#### [Aim of the exercise]
In the records below, how many lines hold the word "writes"? Give only the number.

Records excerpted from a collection
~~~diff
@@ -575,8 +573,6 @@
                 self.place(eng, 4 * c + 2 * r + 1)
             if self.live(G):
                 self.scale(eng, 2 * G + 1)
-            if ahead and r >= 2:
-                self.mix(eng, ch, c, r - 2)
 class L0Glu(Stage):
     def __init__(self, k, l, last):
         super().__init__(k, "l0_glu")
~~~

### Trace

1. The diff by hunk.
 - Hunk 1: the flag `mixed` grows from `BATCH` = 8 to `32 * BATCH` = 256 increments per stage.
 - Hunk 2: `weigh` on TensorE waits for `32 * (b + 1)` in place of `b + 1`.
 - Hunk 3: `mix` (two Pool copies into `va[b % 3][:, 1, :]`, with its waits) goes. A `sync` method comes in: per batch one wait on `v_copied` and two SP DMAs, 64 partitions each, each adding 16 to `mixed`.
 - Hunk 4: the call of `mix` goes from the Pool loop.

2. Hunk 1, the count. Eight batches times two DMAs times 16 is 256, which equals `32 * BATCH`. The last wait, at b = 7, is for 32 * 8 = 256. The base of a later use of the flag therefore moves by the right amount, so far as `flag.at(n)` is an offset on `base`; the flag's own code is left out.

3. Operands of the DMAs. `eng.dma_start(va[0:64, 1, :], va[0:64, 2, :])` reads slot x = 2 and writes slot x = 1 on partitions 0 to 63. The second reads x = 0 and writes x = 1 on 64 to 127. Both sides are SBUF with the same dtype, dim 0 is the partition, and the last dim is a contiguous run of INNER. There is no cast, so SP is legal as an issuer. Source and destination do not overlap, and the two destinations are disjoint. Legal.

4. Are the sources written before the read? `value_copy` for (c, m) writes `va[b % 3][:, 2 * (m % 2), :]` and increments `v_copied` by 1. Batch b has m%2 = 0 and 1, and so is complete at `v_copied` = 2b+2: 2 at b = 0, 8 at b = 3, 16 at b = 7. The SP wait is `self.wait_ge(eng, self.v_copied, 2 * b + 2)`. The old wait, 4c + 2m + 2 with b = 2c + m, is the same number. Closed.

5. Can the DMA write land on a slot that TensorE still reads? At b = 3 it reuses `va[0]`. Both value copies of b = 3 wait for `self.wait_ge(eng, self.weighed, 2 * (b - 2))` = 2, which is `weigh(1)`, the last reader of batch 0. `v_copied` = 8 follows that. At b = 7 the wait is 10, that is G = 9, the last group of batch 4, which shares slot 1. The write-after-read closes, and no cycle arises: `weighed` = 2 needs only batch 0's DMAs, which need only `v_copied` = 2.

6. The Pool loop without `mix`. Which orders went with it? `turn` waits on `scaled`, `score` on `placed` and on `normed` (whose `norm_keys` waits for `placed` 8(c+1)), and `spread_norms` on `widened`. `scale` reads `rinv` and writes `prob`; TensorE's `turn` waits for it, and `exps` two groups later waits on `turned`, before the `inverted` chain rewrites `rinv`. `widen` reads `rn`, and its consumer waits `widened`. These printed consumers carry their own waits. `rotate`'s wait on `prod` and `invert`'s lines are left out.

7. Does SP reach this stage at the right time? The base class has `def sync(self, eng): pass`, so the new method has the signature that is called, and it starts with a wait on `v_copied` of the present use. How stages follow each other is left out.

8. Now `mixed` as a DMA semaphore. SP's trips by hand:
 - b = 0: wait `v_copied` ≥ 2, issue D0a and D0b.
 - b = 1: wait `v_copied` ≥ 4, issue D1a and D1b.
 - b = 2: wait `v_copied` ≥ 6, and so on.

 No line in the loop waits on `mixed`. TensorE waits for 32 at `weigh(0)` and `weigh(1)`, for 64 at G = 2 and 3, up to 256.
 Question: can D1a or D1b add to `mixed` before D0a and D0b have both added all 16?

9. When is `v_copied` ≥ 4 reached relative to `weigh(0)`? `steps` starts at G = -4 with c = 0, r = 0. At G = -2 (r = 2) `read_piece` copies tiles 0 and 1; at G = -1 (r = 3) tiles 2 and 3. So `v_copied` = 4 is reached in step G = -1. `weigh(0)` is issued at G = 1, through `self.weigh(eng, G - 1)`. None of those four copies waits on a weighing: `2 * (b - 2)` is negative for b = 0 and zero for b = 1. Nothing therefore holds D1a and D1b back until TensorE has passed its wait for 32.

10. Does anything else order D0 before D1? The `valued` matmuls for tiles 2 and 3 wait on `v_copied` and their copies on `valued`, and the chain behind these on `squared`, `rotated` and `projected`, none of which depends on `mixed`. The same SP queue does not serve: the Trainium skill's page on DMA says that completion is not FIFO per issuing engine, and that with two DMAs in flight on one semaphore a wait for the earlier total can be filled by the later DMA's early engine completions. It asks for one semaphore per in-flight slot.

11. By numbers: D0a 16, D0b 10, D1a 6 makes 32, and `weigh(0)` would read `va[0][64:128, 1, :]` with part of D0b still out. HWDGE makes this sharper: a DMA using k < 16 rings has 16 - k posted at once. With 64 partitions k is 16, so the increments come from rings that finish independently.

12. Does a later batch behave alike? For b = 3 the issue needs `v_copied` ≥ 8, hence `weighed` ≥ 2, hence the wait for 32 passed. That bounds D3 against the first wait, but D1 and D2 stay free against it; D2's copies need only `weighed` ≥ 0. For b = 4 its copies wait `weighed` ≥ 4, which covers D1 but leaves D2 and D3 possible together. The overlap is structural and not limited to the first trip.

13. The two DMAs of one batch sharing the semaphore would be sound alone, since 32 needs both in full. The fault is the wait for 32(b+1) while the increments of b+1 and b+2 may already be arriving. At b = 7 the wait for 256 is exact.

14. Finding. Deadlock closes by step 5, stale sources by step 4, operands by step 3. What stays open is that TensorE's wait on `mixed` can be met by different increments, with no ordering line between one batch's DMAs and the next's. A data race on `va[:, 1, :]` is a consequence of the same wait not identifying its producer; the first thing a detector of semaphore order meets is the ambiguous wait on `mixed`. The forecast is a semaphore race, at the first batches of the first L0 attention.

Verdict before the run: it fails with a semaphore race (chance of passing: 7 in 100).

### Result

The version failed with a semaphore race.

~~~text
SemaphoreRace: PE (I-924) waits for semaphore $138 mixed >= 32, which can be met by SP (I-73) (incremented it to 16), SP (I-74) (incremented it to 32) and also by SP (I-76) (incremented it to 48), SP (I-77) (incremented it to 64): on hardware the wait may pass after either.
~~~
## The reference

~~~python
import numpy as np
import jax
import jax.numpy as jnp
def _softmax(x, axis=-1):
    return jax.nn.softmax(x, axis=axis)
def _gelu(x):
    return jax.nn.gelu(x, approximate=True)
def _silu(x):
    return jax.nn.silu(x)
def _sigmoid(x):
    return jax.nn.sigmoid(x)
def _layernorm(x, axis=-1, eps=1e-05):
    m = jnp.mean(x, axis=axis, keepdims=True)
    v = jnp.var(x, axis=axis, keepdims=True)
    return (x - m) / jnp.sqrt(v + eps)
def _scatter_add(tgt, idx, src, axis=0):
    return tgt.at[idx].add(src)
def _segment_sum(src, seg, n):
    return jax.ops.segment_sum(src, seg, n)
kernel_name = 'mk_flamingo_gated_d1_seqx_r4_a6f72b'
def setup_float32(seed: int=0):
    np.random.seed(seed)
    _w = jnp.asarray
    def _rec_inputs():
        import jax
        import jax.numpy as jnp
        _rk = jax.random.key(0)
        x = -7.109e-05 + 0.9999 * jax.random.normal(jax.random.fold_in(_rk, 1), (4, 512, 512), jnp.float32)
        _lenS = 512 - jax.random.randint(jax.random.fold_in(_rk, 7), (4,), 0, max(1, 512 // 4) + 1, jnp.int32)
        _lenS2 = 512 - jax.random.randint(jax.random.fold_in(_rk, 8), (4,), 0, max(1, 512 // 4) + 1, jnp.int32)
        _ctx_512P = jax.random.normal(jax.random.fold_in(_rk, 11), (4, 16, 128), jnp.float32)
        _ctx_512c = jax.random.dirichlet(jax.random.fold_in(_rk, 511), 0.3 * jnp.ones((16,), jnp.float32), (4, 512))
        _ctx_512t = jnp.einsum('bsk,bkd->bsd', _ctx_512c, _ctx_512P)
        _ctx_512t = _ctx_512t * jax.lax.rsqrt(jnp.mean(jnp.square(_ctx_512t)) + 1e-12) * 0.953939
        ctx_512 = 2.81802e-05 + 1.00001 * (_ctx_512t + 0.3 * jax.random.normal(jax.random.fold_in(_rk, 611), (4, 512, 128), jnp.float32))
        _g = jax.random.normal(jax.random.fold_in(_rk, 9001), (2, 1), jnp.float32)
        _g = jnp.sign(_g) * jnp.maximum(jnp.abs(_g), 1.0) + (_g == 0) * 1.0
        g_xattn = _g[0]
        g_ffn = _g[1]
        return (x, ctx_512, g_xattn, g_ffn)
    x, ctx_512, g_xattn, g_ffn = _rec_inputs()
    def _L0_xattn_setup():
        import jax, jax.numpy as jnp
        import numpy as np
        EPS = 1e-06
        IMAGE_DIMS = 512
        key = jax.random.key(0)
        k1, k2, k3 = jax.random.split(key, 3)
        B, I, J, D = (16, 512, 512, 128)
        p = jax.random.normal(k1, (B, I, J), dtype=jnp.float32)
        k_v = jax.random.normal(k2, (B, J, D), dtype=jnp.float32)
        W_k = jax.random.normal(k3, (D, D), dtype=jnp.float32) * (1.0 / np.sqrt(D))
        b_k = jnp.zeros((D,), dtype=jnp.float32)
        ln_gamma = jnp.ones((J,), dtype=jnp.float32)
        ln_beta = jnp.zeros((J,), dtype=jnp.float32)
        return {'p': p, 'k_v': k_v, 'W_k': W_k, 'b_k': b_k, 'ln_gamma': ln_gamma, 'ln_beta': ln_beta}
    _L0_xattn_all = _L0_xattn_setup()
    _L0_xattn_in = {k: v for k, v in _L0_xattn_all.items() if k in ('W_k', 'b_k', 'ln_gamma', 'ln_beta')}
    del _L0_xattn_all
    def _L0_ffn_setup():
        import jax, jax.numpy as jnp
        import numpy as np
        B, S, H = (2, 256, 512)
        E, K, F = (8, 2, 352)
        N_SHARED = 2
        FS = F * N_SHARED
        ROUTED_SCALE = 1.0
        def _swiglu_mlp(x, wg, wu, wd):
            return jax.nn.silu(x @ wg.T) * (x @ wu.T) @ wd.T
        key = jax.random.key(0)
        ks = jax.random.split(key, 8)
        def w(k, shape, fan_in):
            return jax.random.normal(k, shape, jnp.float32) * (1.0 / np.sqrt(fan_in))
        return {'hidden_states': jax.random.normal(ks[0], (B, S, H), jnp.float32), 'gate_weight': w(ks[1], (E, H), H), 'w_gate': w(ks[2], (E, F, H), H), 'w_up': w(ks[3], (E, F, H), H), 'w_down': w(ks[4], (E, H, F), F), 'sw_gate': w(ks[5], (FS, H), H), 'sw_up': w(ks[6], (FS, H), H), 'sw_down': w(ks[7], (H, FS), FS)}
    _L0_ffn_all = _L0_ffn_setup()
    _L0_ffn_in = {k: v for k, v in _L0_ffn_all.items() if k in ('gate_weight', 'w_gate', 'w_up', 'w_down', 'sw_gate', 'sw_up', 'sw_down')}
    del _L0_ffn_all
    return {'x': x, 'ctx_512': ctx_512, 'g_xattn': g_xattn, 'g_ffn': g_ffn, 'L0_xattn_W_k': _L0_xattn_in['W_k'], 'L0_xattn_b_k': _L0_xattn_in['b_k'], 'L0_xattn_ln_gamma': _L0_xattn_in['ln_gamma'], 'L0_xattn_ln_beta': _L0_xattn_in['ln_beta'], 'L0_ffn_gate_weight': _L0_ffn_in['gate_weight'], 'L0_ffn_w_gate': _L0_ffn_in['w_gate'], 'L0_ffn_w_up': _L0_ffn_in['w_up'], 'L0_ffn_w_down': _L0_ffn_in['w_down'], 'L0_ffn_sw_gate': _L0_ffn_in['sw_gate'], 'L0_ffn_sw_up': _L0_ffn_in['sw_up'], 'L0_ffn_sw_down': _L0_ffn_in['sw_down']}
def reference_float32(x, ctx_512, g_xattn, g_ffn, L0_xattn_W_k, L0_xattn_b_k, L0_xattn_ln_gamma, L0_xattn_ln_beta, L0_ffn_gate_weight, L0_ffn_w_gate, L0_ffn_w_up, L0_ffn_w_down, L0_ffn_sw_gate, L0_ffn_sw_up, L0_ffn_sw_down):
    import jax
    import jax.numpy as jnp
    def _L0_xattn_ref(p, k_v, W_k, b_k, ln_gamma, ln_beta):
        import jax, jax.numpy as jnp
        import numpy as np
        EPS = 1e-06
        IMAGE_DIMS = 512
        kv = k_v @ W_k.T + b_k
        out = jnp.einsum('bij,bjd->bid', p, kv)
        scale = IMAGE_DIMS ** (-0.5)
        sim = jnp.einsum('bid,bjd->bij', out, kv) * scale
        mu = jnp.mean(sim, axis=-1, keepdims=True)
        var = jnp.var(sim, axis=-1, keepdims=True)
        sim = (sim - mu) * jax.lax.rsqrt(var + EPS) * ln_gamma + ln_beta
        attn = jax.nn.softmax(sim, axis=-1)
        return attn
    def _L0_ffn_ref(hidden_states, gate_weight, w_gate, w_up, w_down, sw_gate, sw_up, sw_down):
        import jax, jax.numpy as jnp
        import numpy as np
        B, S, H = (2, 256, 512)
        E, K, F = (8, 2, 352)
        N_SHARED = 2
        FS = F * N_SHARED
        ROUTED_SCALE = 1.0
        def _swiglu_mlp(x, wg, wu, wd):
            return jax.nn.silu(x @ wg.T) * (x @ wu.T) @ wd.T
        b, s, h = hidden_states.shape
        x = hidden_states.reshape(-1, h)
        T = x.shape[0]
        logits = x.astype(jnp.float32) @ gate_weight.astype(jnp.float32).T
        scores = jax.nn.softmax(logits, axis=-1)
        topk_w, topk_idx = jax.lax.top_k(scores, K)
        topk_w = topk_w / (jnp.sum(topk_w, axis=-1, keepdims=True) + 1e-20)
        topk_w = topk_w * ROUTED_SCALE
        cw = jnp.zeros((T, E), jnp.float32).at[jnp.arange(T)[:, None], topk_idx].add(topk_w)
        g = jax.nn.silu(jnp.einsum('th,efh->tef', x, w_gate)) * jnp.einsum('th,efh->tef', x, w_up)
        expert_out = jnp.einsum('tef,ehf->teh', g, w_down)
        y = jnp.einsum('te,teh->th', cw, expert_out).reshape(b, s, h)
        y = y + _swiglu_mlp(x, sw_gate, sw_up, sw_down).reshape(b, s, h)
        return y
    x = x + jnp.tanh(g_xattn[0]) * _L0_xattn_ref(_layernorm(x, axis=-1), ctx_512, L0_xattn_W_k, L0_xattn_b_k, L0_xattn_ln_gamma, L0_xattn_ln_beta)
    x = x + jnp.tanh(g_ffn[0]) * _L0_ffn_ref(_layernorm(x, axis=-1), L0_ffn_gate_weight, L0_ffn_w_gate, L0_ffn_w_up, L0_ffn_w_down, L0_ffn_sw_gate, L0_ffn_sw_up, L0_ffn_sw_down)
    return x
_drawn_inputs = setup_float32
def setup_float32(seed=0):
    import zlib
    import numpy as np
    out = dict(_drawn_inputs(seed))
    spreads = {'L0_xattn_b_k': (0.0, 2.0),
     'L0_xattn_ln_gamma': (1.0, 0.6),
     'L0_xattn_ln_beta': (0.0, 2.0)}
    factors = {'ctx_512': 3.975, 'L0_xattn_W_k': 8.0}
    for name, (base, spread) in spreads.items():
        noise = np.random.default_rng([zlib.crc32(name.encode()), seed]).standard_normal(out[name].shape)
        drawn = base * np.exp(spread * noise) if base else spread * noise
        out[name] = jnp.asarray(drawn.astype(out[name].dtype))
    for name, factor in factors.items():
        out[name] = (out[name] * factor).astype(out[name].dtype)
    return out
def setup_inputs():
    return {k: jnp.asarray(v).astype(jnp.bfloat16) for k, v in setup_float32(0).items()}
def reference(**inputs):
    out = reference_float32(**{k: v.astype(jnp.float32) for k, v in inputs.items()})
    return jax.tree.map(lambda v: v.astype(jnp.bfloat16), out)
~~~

#### [Worked solution]
3